• [Activity] In the data below, work out how many lines include the string "einsum". Only the number should be given.

• [Records for this exercise]

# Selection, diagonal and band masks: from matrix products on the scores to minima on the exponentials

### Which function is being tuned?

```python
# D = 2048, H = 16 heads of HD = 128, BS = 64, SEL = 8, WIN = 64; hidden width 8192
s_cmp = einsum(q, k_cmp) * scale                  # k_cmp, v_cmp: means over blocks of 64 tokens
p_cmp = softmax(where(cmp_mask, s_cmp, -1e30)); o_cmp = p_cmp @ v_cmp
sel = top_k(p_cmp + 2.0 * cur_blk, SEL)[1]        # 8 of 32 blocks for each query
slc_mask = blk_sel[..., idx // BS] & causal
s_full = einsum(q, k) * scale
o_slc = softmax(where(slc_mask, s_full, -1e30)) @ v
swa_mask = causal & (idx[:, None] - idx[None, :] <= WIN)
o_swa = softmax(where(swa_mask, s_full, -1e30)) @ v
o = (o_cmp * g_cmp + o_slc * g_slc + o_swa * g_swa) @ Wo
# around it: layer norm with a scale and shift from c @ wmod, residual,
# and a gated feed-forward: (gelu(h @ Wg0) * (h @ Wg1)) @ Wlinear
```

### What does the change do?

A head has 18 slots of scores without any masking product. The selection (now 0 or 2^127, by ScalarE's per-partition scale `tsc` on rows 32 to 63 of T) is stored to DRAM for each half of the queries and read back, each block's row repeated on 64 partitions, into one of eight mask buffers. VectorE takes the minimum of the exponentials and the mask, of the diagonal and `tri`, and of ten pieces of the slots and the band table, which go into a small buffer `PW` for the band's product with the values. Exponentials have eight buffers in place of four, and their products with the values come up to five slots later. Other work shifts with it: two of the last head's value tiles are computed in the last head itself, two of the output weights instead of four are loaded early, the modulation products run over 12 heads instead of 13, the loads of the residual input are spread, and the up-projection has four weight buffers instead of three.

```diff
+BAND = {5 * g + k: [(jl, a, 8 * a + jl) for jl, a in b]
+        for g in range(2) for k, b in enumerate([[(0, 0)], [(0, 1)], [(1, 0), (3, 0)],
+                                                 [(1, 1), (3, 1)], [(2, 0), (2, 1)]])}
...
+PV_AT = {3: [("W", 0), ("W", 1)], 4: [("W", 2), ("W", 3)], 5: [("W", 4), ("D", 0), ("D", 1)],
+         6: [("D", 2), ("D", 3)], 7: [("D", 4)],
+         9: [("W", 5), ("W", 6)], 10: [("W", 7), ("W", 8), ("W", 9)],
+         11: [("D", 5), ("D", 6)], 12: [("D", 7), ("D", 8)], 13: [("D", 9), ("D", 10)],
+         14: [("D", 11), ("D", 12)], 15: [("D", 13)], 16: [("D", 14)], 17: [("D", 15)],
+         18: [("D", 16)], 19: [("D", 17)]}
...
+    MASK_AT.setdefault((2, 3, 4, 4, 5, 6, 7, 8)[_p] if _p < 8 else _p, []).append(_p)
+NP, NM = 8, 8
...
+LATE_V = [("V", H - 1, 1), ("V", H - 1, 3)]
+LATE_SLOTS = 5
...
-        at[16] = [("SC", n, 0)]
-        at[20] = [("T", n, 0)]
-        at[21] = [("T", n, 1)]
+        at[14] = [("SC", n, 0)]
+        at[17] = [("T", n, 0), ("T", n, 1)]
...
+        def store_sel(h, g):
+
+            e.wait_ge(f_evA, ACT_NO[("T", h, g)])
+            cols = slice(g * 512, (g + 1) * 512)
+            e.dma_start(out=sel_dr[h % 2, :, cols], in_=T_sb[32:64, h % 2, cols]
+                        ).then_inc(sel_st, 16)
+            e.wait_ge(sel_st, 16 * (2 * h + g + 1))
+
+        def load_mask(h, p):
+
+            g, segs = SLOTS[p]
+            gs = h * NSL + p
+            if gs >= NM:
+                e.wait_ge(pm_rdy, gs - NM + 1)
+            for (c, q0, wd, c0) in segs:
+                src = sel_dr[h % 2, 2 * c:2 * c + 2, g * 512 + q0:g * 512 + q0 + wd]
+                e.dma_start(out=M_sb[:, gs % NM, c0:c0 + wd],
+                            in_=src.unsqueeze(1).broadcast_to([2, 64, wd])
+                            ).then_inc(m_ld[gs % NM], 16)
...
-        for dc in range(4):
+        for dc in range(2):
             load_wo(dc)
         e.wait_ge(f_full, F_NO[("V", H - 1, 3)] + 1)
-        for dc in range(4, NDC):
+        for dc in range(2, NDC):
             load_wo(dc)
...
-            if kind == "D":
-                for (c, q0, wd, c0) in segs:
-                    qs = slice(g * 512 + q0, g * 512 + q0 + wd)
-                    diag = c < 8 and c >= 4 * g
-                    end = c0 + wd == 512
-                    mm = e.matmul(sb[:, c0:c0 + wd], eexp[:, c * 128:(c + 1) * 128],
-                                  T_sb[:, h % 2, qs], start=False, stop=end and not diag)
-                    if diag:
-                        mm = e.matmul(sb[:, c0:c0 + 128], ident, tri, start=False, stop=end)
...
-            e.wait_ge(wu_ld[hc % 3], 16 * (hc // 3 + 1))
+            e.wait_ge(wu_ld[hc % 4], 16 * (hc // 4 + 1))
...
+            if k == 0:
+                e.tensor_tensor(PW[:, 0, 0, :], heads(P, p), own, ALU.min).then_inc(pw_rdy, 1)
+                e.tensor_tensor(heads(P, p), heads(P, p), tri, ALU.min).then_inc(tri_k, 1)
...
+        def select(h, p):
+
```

• [Output] 2